And it’s been shown that awareness of biases does little to counteract them, often making things worse because we fall foolishly into thinking that we can.
So what is a human to do?
This is all very worrying. Although we have both a) the metacognitive ability to be aware of our thoughts and b) the awareness that others have minds, it turns out we’re severely shortsighted in our perspective of reality. We view life through the warped lens of the present, distorting our memories of the past and limiting our ability to imagine our futures. This leads to an extremely disconcerting notion—how can we really be sure of anything? We are so incredibly biased in so many ways that it may be worth considering the option of submitting to the fact that we just can’t objectively view ourselves. Strangely, ironically, we can’t truly know ourselves.
But it’s for the best.
It is fairly universally accepted that the human struggle includes the avoidance of pain and the search for pleasure. We base our day-to-day actions around pursuing fulfillment indirectly by chasing those things we believe will make us happy.
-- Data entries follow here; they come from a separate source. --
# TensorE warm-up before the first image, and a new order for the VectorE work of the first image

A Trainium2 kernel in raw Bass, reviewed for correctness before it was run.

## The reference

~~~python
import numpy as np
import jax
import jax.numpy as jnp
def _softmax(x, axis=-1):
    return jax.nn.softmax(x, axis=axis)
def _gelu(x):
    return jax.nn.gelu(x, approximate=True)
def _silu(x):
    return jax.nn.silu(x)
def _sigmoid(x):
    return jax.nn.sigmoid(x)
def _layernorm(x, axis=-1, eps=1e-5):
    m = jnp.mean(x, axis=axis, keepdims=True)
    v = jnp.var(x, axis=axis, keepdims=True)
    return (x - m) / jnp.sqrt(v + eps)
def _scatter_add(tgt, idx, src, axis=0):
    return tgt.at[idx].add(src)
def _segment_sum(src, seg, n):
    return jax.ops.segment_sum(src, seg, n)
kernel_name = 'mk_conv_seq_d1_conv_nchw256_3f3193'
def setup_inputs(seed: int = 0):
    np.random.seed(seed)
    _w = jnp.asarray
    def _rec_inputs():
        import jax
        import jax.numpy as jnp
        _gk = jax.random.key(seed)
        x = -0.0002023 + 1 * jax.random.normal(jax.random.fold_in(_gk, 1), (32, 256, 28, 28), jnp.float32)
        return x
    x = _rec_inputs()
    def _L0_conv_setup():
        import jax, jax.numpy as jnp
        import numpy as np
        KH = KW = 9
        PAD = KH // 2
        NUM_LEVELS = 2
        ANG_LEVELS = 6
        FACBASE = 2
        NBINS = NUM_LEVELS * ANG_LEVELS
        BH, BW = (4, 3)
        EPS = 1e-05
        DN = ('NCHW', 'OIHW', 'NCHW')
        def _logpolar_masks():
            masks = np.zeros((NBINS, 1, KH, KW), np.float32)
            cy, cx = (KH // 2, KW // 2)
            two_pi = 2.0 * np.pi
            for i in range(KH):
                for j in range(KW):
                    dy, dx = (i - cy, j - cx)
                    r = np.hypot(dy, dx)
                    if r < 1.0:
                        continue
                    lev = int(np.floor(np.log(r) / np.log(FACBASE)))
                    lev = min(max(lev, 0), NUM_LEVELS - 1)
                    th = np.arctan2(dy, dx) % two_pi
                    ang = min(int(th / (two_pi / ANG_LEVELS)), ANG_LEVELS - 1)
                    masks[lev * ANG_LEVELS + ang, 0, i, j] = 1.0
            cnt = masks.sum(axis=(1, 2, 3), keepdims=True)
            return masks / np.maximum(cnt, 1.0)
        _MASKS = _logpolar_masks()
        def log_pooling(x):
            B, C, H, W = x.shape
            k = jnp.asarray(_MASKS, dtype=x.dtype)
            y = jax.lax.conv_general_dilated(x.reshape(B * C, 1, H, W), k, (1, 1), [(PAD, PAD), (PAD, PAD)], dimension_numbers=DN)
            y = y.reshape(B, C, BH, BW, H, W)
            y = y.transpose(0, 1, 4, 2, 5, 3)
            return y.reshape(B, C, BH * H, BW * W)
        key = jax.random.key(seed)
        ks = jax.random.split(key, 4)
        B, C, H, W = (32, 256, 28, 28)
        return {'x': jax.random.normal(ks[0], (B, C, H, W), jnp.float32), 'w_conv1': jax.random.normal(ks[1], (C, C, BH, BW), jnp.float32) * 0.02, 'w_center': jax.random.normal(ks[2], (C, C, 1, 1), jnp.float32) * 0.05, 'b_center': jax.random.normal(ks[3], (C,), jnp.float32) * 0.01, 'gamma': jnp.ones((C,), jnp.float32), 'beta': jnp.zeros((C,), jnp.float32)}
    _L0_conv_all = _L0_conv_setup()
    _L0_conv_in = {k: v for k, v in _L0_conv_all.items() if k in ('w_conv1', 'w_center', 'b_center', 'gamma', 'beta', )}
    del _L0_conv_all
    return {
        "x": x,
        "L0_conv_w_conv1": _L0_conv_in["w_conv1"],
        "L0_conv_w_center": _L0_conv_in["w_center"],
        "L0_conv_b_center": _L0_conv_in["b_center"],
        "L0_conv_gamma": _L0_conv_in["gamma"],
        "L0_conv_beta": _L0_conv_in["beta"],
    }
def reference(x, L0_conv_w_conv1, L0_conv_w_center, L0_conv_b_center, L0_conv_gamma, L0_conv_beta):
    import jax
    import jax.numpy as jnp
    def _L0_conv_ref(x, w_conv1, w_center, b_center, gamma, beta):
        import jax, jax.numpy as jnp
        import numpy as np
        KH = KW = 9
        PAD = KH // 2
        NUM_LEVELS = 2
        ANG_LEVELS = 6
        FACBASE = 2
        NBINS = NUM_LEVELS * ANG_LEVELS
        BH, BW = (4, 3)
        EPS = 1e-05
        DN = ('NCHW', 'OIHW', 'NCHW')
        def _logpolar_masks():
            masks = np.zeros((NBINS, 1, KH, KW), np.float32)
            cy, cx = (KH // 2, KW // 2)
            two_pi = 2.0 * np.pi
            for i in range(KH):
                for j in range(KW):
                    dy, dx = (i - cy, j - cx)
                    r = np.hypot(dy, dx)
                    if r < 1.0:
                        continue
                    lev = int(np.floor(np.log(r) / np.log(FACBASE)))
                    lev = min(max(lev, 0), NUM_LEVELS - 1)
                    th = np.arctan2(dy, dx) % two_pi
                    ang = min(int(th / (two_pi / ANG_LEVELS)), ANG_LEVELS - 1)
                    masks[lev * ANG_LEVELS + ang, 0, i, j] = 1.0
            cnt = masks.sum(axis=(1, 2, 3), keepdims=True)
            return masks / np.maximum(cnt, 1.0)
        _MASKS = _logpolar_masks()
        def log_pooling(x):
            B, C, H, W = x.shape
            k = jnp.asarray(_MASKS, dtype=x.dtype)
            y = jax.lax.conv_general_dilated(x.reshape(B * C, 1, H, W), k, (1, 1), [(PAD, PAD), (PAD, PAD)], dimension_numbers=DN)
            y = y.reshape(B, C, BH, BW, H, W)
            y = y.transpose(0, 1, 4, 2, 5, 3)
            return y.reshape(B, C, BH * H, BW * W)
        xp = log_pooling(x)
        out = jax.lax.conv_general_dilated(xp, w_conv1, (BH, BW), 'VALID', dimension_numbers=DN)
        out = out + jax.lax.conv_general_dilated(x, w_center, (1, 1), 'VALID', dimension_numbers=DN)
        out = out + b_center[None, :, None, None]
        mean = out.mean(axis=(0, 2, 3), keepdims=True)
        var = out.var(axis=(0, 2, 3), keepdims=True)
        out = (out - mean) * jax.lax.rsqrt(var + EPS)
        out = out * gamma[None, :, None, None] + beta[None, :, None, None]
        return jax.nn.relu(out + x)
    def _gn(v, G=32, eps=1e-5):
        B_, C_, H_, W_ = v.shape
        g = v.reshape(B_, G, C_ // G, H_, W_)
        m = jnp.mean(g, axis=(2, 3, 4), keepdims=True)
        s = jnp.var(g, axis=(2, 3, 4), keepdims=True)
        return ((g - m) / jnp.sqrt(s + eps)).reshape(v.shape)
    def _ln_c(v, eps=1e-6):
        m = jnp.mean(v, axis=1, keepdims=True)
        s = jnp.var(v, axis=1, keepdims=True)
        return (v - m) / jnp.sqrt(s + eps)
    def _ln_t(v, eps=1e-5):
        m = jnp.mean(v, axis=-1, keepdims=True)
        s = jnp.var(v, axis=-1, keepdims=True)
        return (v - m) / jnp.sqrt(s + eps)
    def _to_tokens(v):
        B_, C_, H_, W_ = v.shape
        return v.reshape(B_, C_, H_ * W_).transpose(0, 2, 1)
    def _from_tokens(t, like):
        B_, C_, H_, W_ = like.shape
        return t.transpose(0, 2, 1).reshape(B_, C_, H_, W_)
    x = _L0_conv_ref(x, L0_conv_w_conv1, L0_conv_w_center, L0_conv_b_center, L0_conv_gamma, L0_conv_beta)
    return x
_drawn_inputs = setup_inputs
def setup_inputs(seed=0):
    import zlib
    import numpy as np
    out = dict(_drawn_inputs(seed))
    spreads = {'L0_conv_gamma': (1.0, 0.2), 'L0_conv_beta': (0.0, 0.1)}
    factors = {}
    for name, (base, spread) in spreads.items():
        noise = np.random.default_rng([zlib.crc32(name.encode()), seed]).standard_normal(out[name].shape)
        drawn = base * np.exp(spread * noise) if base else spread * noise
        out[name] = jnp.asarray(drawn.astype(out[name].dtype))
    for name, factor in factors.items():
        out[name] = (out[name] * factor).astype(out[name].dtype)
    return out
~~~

Whether we’ve convinced ourselves that money, power, prestige, fame, or material goods will do it, we run. We hoof. We grind. And if we saw ourselves as we actually were, we’d probably throw ourselves off a bridge. We probably can’t handle the truth. And because our brains are smarter than we are, we stay oblivious to it.
Just as a relationship won’t survive without an optimal level of disillusionment, our overconfident and inflated sense of our own importance and genius is the only thing that allows us to succeed.
We’re all racist and self-serving megalomaniacs, even if our brains won’t let us believe it.
Or maybe it’s just me.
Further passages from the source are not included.